Version 6.16.2.0 introduces a number different LLM models, which can be used for robot/auto coding tasks. Before only one LLM/model was available. This release also contains a bug fix and a security fix.
Multiple LLM models
In early 2024 we introduced the robot-coding functionality, which used a GPT4 LLM model to automatically code individual items. Later that year, we introduced the possibility to run "batch robot-coding jobs", and eventually the ability for EPPI Reviewer to run multiple such jobs in parallel. Meanwhile, of course, the number of models available has increased, as existing providers expanded their offerings, and new providers entered the market.
Thus, the next logical "LLM feature" to introduce in EPPI Reviewer is to allow people to decide which model to use for robot-coding jobs.
To this aim, in this release we introduce support for a selected range of OpenAI models.
Upon clicking on the robot-coding buttons, EPPI Reviewer now shows a list of models and requires users to pick one in order to run/submit any robot-coding request. Models vary in their declared capabilities, cost, speed and usually have a "retirement date" too. Therefore, when users select a specific model, EPPI Reviewer will show the model details by default, along with a short description of its declared capabilities.
The list of models/descriptions is:
- OpenAI GPT4: This is the first LLM deployed in EPPI Reviewer, in 2024. The model used is OpenAI "GPT-4o" with "model version = 2024-08-06". GPT models are optimised for "Chat", making them quicker and more "creative" than reasoning models.
- Gpt-4.1-nano: The model used is OpenAI "GPT-4.1-nano" with "model version = 2025-04-14". This is a quick and cheap model.
- GPT-4.1: Latest model of the GPT series. The model used is OpenAI "GPT-4.1" with "model version = 2025-04-14".
- o4-mini: The model used is OpenAI "o4-mini" with "model version = 2025-04-16". This is a reasoning model, optimised for speed/efficiency. Reasoning models iterate a little with the intention of giving more accurate answers (but evaluation is needed!). This makes them slower than other models though.
- o3: The model used is OpenAI "o3" with "model version = 2025-04-16". This is the latest OpenAI reasoning model we can currently make available, so it's also slow and expensive.

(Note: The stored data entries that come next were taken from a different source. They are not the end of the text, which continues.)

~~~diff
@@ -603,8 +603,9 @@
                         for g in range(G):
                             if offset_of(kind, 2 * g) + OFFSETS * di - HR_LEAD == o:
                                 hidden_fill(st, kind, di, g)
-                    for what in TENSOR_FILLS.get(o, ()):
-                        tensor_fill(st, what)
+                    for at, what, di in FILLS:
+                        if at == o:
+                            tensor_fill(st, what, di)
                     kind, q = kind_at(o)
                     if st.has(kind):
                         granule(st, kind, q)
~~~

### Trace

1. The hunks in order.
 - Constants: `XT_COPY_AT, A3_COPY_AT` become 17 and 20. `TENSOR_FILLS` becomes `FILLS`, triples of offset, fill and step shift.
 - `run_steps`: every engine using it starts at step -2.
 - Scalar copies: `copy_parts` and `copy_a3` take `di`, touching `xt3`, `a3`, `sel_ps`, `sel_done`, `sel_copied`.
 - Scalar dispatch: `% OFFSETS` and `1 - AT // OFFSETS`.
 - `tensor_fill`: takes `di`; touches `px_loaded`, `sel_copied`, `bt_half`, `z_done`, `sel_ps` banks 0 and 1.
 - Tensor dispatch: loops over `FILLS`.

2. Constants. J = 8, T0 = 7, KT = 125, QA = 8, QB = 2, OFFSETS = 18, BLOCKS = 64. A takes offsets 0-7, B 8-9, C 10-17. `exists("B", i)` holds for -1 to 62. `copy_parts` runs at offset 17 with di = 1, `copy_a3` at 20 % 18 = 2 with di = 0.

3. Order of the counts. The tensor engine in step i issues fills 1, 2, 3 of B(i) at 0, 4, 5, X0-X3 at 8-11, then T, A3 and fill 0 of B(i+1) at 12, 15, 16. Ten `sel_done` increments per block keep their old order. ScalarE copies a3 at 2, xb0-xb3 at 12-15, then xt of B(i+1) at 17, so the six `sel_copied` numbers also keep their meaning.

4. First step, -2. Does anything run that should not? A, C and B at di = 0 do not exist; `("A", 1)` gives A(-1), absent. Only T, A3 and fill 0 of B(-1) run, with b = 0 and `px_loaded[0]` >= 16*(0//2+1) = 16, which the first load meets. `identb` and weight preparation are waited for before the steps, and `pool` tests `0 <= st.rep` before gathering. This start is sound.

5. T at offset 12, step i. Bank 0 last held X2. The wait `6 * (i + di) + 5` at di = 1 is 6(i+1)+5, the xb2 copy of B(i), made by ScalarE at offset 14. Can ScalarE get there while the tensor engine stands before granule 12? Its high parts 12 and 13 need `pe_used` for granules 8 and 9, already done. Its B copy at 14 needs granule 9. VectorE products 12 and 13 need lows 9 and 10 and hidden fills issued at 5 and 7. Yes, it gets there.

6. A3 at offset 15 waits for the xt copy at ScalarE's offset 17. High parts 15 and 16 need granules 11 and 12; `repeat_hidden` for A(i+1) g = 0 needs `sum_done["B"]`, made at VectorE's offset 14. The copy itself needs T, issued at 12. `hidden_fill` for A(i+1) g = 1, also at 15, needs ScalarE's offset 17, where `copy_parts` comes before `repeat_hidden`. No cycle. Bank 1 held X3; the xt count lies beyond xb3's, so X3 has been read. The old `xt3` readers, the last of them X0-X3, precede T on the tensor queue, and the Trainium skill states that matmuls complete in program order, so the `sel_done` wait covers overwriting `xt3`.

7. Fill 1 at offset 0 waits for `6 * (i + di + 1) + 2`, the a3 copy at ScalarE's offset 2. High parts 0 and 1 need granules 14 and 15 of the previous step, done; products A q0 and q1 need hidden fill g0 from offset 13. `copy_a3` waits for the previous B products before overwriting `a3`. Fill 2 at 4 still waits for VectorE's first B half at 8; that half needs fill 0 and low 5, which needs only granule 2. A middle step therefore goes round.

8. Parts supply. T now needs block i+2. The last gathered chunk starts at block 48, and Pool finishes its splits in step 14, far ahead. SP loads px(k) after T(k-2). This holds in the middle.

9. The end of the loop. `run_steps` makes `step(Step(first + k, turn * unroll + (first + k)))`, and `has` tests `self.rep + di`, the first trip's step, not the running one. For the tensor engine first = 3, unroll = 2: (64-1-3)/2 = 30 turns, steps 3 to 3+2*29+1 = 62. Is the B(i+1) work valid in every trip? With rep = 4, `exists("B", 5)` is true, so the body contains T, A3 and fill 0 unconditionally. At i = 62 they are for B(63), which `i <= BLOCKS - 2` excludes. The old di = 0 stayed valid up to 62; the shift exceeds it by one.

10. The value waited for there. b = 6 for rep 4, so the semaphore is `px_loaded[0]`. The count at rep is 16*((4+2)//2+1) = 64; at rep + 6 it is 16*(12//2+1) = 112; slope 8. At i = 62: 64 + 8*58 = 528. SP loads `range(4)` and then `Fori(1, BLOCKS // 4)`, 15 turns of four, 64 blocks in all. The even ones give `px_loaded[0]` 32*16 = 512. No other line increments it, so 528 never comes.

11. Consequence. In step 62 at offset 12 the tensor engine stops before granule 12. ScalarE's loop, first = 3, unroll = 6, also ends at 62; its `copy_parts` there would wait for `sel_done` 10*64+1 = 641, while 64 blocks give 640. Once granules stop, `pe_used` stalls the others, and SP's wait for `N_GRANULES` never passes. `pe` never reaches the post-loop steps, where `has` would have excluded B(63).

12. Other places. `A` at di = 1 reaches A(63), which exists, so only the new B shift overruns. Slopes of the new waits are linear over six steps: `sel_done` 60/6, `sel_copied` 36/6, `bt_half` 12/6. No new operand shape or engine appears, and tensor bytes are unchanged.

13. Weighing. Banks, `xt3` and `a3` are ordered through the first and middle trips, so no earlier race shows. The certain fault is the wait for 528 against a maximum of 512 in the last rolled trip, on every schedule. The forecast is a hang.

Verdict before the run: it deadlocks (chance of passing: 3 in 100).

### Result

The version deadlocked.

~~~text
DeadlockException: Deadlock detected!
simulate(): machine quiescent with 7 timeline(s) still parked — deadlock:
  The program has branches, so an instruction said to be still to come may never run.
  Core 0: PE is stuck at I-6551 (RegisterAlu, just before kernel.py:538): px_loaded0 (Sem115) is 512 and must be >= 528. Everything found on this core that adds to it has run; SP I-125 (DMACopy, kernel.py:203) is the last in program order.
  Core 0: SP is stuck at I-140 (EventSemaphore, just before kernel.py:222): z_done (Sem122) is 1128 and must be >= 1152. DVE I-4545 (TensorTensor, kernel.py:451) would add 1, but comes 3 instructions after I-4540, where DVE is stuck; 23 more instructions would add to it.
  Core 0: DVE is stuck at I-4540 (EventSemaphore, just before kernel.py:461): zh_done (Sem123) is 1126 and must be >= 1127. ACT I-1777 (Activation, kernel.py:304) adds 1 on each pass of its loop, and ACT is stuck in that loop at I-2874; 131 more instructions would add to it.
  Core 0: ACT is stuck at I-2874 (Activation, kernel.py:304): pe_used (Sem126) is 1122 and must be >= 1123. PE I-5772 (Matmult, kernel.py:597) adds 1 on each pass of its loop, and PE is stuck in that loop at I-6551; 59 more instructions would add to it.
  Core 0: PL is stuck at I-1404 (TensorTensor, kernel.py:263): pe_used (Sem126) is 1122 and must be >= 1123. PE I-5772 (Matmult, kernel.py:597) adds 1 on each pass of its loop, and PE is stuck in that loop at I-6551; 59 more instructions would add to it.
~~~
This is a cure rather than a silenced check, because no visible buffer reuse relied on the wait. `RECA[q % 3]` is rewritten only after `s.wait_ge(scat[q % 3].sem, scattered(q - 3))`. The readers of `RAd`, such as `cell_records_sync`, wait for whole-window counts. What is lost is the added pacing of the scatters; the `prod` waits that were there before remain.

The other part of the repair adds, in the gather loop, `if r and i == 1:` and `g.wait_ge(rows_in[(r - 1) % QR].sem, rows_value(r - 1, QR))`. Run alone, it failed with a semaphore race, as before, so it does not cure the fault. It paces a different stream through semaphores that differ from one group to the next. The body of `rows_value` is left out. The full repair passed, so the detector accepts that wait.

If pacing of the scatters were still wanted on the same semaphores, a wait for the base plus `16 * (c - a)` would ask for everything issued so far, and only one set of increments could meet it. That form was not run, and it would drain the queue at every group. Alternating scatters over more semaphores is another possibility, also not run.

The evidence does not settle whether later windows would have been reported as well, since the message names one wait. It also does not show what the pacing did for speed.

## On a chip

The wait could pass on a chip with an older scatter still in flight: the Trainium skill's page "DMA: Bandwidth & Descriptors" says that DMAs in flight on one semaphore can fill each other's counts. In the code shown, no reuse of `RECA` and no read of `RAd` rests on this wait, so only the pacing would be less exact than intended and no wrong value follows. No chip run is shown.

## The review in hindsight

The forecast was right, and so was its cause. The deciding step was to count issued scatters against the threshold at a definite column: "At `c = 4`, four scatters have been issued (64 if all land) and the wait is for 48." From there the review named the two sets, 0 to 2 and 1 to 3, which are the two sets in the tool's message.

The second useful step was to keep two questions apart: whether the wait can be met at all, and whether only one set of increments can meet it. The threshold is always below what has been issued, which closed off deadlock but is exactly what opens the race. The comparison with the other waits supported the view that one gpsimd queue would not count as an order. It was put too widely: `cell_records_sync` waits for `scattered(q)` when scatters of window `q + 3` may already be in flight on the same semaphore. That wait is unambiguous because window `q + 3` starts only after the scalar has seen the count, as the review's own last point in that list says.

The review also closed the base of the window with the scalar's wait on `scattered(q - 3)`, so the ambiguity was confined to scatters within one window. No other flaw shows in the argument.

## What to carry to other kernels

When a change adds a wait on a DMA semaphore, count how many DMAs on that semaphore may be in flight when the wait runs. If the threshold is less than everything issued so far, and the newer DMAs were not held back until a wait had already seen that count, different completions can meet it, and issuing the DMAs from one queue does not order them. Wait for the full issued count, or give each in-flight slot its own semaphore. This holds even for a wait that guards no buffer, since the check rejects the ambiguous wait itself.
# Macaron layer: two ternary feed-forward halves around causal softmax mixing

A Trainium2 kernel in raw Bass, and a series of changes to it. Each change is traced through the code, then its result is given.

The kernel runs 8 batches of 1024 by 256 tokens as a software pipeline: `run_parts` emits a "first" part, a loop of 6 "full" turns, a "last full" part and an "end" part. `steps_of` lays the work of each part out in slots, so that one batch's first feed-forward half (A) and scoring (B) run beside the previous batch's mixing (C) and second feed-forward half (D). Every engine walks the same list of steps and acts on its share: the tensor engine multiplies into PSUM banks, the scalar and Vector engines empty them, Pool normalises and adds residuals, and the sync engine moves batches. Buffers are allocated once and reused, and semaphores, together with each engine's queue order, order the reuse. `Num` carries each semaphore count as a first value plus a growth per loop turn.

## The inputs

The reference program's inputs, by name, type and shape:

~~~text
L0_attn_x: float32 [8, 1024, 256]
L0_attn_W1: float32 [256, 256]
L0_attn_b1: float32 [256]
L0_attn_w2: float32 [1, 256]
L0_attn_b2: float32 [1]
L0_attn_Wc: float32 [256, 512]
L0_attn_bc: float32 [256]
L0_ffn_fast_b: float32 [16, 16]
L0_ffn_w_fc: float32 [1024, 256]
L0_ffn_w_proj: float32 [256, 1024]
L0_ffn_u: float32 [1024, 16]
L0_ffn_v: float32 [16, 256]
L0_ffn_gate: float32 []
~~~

Please note that we are making the additional models available for the explicit purpose of evaluating their performance. While we (collectively) have collected and analysed data for the "GPT-4o" model, as implemented in EPPI Reviewer, at the present time, we have very little data about how the additional models compare. Therefore, we cannot meaningfully say that one is better than another for a particular task at the moment.
All models vary in cost per input/output model, and vary also in their predisposition to output more or less tokens, therefore we expect that costs will vary significantly across the range of models implemented. For reference, we charge £1 per million input tokens and £1 per million output tokens for the cheapest model (gpt-4.1-nano), while for the most expensive model (o3), these figures rise to £8 and £30 respectively.
For batch jobs, max parallelism has been increased from 2 to 3. We hope to implement models provided by other companies (besides OpenAI) from the next release onwards.
Bug Fix: Activating new Cochrane Reviews
The system to automatically start working on a new Cochrane review broke at some point in the past few months. This prevented Cochrane users from "activating" Cochrane reviews on their own, and forced them to ask for our support instead (we could work around the problem on our end). This release fixes the problem.
Security fix: editing descriptions for Visualisations
When setting up visualisations, writing a good description is crucial. To this aim, EPPI Reviewer includes a "what you see is what you get" Html editor in the setup Visualisations page. The editor used until now was outdated and had known vulnerabilities. The present release replaces it with a different and safer HTML editor.